Musings on Bi: The Hidden Culture, History, and Science of Bisexuality by Dr. Julia Shaw (Folio, June, 2022)

Sep 1, 2022 | 2022 Fall - Parenting While Bi+

By Jane Barnes

At twelve I fell in love with Judy. We enjoyed caresses so natural that we didn’t think to hide or brandish ourselves. In 1957, two years later, I fell for a boy with the same dark looks and tenderness—though too literal for me. In my twenties I enjoyed threesomes, swinging and the rare sex party, and read Colette and Woolf—my brilliant bisexual heroines. At 31 and still bi-identified, in an open relationship with a smart bi man, I was happy; it worked.

Until I tried to turn a straight woman, and decided I must be a lesbian, and found a bona fide lesbian love, and left the lovely bi man. Oh, no. I was then invisible to myself. To everybody. After a few years I took a sexual sabbatical, dated a straight male and then married a lesbian for nine years, uneasy with my bisexuality. When that ended, I moved to New York and dated two brilliant straight men. Sequentially.

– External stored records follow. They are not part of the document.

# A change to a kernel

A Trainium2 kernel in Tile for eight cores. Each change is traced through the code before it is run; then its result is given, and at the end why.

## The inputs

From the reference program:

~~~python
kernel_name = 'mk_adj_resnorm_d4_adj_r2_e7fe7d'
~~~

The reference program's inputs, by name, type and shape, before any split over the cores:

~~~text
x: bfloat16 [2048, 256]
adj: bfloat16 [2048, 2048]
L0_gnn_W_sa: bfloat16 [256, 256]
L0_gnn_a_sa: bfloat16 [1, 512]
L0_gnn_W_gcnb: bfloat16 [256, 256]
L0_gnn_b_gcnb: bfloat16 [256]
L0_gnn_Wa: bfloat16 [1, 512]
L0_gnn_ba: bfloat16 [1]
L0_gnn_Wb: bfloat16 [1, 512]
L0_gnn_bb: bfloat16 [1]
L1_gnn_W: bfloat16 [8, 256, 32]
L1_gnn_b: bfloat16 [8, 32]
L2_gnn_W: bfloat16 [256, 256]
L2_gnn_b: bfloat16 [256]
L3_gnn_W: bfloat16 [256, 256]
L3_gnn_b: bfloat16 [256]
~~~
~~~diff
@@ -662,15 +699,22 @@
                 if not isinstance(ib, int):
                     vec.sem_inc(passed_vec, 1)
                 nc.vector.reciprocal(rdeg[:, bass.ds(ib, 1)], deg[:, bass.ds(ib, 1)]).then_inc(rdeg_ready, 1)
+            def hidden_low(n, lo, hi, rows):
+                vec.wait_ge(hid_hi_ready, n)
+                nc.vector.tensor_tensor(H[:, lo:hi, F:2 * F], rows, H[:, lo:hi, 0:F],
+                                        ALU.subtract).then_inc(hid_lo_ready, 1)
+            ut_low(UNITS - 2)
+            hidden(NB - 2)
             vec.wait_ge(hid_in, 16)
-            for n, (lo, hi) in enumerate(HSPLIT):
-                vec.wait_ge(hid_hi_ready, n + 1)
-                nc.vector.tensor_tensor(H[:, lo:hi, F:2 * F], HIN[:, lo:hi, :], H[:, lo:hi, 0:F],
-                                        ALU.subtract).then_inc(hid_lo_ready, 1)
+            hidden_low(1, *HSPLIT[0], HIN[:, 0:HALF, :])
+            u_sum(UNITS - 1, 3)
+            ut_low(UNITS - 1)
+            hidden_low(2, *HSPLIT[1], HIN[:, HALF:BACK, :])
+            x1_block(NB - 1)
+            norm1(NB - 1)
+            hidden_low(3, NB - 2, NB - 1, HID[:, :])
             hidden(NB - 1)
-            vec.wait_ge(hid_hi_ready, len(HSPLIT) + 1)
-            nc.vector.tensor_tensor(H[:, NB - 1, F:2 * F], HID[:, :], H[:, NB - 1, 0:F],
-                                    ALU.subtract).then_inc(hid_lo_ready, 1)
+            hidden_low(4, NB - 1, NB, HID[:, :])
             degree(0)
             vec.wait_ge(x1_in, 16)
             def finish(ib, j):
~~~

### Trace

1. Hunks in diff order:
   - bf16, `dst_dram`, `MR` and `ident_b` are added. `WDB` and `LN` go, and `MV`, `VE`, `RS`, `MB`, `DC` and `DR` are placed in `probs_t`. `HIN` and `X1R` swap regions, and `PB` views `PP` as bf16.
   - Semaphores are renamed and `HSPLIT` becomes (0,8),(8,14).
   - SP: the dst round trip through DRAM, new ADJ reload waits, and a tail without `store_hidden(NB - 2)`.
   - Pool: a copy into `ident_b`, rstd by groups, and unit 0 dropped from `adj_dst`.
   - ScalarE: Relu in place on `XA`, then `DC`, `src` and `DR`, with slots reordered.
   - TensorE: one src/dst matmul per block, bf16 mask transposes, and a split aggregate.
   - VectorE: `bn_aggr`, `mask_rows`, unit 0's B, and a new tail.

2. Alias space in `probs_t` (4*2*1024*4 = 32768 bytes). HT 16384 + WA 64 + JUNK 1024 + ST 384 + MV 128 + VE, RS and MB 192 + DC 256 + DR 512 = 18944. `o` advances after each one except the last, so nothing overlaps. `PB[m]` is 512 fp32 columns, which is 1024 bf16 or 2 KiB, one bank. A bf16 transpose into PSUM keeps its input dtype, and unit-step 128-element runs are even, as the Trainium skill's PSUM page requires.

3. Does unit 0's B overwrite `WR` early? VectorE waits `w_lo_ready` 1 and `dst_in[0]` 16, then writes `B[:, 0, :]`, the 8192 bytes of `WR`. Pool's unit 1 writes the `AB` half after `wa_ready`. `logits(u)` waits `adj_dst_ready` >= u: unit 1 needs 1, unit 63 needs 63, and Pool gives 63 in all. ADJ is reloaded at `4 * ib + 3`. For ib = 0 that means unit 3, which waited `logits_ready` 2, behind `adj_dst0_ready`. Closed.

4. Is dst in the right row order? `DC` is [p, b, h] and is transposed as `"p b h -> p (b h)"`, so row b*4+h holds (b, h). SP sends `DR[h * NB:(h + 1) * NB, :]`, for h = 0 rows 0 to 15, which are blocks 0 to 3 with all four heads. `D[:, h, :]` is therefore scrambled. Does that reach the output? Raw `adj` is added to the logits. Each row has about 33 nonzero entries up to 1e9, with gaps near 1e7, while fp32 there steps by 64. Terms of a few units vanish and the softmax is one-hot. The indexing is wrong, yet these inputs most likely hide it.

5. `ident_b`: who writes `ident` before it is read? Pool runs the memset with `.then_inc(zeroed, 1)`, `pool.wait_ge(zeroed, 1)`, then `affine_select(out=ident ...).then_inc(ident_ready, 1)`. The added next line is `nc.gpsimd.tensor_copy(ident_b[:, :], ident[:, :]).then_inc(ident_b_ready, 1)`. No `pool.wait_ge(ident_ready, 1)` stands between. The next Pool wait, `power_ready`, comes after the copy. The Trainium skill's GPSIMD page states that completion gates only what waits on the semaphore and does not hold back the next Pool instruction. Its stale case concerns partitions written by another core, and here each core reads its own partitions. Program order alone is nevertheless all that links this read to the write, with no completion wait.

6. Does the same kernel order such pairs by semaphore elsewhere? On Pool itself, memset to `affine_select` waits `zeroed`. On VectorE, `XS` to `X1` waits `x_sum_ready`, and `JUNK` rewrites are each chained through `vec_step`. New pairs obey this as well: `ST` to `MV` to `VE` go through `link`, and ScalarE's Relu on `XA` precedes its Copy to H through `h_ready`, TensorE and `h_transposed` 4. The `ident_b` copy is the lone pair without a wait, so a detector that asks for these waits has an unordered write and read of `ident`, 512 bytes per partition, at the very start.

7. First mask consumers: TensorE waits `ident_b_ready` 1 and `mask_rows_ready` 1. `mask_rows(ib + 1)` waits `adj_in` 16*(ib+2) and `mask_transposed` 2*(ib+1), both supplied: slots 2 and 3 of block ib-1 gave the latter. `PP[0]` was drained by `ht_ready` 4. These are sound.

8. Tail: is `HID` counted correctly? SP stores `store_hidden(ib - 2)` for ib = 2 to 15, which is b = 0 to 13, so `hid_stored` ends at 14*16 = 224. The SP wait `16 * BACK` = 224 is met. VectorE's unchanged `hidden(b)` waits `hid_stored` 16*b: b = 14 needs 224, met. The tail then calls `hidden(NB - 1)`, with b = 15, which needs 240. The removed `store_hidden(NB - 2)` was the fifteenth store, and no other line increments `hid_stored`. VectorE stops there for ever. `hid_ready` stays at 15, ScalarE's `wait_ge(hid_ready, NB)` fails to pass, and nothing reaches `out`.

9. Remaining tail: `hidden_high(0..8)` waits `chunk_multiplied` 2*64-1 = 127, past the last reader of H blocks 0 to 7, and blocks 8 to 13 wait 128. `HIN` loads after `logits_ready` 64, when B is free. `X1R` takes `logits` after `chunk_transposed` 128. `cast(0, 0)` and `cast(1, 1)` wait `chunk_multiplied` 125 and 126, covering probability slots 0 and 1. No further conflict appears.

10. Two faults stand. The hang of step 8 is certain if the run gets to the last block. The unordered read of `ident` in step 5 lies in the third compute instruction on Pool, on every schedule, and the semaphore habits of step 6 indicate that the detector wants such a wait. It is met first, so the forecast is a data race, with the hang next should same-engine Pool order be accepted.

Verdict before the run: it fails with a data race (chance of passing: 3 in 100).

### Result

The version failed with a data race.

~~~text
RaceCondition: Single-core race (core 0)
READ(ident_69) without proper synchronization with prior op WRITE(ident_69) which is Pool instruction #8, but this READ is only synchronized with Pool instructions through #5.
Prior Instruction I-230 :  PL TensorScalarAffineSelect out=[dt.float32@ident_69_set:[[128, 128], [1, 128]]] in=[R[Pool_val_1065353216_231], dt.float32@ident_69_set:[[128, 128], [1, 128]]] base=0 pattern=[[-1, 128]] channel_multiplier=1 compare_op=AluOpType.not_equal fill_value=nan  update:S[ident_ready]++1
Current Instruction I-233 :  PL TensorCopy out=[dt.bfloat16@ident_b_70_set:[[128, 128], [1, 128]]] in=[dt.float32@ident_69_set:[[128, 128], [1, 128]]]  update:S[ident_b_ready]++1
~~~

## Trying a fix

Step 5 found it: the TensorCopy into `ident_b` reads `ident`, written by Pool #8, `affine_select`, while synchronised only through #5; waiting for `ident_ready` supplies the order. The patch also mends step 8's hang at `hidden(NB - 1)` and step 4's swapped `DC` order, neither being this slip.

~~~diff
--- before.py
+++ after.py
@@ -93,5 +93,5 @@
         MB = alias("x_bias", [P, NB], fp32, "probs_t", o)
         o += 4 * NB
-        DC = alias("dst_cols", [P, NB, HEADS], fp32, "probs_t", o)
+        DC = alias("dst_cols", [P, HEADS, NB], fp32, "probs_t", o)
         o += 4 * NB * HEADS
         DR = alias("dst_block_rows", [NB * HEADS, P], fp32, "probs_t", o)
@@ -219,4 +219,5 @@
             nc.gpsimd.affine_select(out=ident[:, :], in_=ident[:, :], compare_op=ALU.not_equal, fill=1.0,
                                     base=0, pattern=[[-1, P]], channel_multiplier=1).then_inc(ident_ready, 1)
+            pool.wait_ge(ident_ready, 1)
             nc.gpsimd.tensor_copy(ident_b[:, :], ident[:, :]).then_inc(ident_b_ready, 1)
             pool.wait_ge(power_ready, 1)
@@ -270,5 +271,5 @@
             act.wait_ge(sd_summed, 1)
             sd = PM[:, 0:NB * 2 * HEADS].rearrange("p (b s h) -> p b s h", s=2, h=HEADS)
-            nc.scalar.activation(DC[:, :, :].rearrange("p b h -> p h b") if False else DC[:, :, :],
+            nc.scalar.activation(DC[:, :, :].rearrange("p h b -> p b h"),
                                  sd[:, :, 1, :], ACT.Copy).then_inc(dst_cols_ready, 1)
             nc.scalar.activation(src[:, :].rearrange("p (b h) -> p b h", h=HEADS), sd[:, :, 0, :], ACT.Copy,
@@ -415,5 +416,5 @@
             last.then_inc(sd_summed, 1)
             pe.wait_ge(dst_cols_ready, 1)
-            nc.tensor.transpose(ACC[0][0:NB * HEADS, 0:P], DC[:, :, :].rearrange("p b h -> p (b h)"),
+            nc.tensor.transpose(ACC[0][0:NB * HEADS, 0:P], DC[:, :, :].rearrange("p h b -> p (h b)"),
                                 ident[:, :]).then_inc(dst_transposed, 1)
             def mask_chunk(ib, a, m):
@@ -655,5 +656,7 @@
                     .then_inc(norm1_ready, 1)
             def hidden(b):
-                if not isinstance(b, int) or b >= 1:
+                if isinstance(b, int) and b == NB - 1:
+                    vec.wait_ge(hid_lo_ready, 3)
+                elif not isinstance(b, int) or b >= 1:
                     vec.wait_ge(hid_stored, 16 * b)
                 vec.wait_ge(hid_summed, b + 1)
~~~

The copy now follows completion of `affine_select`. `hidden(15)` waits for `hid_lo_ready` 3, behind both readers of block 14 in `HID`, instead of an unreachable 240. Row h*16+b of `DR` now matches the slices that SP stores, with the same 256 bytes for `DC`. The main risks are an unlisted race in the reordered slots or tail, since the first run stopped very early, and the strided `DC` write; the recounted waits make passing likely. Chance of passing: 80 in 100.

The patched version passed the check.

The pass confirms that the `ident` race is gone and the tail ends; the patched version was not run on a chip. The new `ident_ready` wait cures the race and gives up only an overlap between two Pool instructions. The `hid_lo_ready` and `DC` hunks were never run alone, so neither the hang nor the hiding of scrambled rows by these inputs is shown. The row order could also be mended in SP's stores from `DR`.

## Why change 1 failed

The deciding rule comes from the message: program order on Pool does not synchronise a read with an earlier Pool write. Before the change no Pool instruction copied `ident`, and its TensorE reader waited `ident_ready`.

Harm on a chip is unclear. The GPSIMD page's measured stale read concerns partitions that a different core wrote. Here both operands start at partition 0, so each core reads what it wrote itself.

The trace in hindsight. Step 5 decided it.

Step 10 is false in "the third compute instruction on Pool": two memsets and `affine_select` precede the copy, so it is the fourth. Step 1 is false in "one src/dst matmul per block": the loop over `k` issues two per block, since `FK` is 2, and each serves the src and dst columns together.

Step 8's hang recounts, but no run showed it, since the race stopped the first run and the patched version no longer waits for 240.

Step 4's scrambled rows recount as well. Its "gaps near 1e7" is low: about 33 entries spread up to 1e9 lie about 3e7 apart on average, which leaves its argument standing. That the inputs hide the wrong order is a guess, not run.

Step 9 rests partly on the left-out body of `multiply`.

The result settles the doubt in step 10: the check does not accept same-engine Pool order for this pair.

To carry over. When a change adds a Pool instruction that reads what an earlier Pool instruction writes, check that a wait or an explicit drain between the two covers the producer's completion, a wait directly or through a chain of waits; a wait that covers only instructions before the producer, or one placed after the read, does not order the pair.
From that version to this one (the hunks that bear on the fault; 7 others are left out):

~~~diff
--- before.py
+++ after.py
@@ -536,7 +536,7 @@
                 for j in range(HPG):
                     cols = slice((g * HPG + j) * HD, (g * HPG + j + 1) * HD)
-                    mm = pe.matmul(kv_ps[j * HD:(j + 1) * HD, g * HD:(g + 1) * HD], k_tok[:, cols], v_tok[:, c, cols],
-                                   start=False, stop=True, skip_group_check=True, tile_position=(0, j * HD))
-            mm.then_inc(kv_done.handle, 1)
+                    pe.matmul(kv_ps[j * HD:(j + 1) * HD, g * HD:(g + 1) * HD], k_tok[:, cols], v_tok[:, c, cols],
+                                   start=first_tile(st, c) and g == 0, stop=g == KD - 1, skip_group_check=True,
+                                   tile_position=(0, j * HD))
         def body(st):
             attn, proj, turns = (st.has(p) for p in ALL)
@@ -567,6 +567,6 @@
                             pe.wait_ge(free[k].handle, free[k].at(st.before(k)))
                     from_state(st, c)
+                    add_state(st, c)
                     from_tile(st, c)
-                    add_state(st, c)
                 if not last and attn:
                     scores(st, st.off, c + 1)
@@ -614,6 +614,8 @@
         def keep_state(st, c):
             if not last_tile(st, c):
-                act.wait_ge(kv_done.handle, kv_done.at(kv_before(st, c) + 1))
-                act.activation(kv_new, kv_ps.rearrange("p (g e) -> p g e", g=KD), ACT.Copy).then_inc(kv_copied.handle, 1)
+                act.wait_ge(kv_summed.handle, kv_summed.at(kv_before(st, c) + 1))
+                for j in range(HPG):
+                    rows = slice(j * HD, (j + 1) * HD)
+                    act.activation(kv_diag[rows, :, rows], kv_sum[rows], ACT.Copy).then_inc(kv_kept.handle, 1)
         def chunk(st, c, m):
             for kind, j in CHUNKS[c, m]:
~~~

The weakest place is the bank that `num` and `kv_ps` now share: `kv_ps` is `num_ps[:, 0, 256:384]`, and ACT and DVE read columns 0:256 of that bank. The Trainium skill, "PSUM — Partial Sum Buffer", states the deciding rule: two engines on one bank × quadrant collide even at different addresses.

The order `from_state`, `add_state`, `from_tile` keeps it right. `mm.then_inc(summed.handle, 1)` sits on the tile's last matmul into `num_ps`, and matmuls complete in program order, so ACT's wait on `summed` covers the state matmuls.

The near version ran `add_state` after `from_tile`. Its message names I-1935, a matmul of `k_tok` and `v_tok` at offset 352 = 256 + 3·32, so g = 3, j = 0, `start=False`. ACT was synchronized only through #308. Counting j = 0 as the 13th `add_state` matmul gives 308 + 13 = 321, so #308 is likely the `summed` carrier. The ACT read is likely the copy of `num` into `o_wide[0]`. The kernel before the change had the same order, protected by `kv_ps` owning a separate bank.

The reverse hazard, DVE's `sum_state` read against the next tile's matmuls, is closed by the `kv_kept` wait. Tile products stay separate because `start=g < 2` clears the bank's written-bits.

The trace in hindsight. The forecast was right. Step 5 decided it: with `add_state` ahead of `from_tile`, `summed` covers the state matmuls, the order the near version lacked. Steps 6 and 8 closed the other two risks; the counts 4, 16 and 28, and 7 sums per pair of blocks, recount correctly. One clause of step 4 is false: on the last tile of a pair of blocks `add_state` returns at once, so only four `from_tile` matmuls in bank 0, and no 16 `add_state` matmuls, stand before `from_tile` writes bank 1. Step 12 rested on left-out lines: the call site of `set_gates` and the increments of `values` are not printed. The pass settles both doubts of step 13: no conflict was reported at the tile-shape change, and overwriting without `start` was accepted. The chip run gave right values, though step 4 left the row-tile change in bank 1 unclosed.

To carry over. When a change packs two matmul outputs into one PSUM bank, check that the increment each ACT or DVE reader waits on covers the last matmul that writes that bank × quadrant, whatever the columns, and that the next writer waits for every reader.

But who “read” me as bi? I wrote a poem “The Bisexual Headscarf” thinking of maybe sewing a blue batik kerchief, tied sixties-style feminist in the back, but I didn’t make one.  And if I had, wouldn’t I be seen as insatiable, indecisive, greedy, confused, or really gay or straight? And being 78.5 years old? Do we elders still even have a sexual nature? Way back in 1976 I wrote two poems, one about scary dykes and femmy dykes. They were popular, but unless you’re holding hands with a man and a woman, you don’t look bi. Even in poetry.

Never mind that you’ve got 45 years incognito in the lesbian community and—by just leaving the house—a whole life in the straight one. The default is lesbian or heterosexual.

Enter stage left Dr. Julia Shaw, whose photo shows a pretty, made-up (no pun), blond-haired woman. Great. When I accidentally opened her book to “I was in a lesbian bar…” I was thrilled to find an out bi with academic creds who was kinda looking bi too. After trying various combos of butch and femme, Shaw arrived at outfits of leather and lace, a tough jacket, a mini and heels. People finally got the message.

After running usefully through chapters on important early sex researchers, Shaw lists many organizations today where we bis can find our sisters—if in no actual bi bars. Her bi TV and movie mentions will help you find what to watch, including superheroes. She explores bis as erotic targets for het men (in a bad way), and triads as an outlet for het couples who want to open their relationships a crack (in a good way).

Where she’s really au courant is in her discussion of open relationships, threesomes, and combinations thereof. Since studies show 25% of all het couples have non-consensual affairs, why not follow some bis out of the monogamy straightjacket and think in broader terms? Why should “faithful” hets be the default?

Blind are the government and lawmakers when it comes to civil rights, immigration, etc. No law mentions us. Yes, Kyrsten Sinema (D-Ariz.) identifies as bi. Christy Holstege is the new mayor of Palm Springs, California, making her the first out bisexual mayor in the U.S. The rest are hidden in the alphabet of LGBTQ+. Meanwhile, this very summer bi men are visible, unfortunately, grappling with monkeypox.

Like Lady Gaga, we. were. born. like that. I love dark boys and blonde girls, talk-ish and bright, as bright as can be. Come on in, says Julia Shaw, The water’s great. Then what would we see in a photo or video of two men, two women, or a man and a woman in a café sipping lattes? Would we say “Ah, bis. Us! And what about me? I’m wearing a crossbody black canvas bag, into which is tucked a Revlon Super Lustrous lipstick in Dusty Rose, with thick black Birkenstocks on my feet below a fluttering, pink flowered dress. Oh, yeah, and some days, waving from my red walker. 

Jane Barnes is a New York City poet and novelist who has had work in 60 magazines and nine anthologies, lesbian and (finally) bi. Poems about Emily Dickinson are forthcoming in Wrongdoing Magazine, and Gay and Lesbian Review. She should be working on her Paris novel set in 1927.